Make Christmas, in other words, look wasteful.  It is not difficult to do, when the Simple Livers have already turned their hearts against waste, and the manufacturers are encouraging Christmas sales.  And because Christmas is still, despite those sales and our own best efforts, associated with religion, it will also not be difficult to make the Simple Livers associate religion with waste.

Some forays in this direction have already been made.  (You will recall the Hollywood blockbuster, The Shoes of the Fisherman?  Under the guise of anti-communism, we were able to introduce so many more subtle forms of disaffection to the West.)  Unfortunately, the current pope—despite the many excellent things which we have been able to persuade people of his having said—has not actually said anything that can be construed to help us in this area (yet).  In fact, the one time he was directly asked about the goods of the Church, he came out with some nonsense about the poor appreciating beauty.  I admit, I staggered.  For a moment it seemed as if nothing had changed in the Chair for the past three generations!

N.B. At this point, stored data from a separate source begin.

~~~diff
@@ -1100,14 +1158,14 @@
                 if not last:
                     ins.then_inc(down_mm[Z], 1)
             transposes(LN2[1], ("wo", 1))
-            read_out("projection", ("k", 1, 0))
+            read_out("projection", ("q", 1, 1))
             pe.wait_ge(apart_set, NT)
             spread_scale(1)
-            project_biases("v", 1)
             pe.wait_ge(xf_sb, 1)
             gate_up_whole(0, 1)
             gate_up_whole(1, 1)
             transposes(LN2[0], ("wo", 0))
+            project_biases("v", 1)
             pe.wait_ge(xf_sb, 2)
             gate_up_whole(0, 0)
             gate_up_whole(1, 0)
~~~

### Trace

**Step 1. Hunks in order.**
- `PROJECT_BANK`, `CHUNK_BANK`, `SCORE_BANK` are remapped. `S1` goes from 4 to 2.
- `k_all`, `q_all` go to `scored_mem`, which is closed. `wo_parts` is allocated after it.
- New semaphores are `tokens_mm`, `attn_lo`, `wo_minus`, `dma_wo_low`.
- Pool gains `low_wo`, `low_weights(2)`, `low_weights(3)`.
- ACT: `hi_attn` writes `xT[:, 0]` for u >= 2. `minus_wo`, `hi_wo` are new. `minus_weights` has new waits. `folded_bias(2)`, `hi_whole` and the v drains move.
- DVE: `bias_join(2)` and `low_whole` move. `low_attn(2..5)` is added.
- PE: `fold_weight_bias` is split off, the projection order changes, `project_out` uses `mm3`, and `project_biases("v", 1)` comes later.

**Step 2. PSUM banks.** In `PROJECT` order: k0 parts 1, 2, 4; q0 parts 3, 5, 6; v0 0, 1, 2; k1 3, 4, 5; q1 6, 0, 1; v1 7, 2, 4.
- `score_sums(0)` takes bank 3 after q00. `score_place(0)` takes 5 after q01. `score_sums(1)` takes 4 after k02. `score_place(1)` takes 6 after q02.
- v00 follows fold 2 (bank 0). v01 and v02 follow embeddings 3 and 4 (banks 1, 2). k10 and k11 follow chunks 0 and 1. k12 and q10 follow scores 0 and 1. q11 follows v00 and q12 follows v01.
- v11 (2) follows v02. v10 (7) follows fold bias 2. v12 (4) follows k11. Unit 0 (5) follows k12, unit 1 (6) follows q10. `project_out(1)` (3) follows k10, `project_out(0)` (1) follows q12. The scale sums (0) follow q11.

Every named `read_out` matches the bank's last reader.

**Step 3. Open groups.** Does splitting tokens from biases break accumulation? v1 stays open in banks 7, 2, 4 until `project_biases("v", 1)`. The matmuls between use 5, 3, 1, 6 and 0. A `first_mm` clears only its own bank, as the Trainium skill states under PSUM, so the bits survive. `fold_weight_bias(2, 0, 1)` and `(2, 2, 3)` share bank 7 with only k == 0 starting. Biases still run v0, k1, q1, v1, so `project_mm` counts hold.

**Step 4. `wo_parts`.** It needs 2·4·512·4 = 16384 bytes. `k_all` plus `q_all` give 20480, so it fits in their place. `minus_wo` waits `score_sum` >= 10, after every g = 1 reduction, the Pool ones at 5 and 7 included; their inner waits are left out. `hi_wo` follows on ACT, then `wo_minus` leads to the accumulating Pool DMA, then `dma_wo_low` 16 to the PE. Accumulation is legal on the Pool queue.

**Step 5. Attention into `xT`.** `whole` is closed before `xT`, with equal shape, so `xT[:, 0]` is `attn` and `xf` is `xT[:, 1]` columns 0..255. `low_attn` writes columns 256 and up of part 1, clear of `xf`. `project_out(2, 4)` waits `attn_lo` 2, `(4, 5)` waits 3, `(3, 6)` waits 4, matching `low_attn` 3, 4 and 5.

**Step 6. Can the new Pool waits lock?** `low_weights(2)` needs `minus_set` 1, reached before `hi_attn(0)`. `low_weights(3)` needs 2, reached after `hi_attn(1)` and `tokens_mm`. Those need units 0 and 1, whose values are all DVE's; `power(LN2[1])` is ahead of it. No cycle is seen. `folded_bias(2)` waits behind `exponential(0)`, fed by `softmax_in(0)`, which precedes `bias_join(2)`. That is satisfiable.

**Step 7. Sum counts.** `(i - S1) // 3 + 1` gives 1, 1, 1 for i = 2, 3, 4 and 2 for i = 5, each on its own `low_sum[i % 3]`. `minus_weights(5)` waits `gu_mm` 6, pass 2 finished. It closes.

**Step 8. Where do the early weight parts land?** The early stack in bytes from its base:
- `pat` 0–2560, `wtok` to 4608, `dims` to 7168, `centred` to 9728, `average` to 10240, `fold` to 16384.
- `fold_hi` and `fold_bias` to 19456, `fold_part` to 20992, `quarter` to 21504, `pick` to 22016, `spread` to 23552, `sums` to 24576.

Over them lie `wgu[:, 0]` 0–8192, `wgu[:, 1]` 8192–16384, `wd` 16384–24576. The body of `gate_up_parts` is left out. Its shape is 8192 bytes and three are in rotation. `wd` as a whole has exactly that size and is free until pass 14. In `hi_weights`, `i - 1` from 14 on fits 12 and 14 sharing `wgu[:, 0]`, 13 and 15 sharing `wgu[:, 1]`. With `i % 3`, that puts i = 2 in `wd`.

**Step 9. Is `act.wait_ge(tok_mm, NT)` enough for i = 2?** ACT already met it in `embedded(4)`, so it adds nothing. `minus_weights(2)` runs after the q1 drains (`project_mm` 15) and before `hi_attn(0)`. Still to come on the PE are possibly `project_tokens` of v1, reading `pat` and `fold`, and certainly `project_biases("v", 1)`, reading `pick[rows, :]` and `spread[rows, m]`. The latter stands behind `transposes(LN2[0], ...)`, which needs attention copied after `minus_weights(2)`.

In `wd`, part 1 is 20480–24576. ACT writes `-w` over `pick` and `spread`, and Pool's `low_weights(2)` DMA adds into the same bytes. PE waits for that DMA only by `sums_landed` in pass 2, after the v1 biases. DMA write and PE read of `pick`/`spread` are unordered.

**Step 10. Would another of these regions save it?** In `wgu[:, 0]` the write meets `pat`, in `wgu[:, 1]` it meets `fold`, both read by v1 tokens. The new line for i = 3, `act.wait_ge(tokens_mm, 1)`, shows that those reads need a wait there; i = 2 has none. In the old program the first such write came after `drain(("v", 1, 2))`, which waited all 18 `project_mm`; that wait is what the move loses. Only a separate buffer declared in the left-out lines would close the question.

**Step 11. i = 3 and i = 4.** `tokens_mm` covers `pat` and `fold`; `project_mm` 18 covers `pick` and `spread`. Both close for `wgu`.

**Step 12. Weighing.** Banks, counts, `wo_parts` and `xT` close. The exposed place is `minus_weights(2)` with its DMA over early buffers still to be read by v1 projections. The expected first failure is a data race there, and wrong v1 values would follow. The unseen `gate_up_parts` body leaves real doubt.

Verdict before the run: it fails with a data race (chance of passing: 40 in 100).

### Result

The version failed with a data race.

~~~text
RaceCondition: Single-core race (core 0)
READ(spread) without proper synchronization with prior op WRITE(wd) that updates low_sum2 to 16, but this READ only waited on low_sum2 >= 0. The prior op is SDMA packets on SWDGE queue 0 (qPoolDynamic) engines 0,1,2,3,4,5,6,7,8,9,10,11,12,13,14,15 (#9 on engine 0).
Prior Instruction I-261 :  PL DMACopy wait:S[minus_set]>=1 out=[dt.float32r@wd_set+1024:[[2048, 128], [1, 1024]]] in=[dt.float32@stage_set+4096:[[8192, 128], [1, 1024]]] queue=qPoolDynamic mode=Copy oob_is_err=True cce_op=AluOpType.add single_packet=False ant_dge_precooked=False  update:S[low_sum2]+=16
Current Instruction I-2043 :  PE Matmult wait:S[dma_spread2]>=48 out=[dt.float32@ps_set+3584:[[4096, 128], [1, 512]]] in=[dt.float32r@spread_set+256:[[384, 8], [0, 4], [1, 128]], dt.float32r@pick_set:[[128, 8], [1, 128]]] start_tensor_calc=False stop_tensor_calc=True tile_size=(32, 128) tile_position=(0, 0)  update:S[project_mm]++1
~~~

He has been no help on this matter.  So focus the Simple Livers on the collage cards and the cheap, heavy decorations, on the endless piping of music over-saturated with emotion and the fact that everything must now be reissued in two new colors; and make sure that they also remember—without really thinking about—what some fool of an Evangelical once called “The Reason for the Season.”  Nothing could be more perfectly calibrated than the sight of a mall at Christmas to ensure that no investigation whatsoever of that Reason occurs.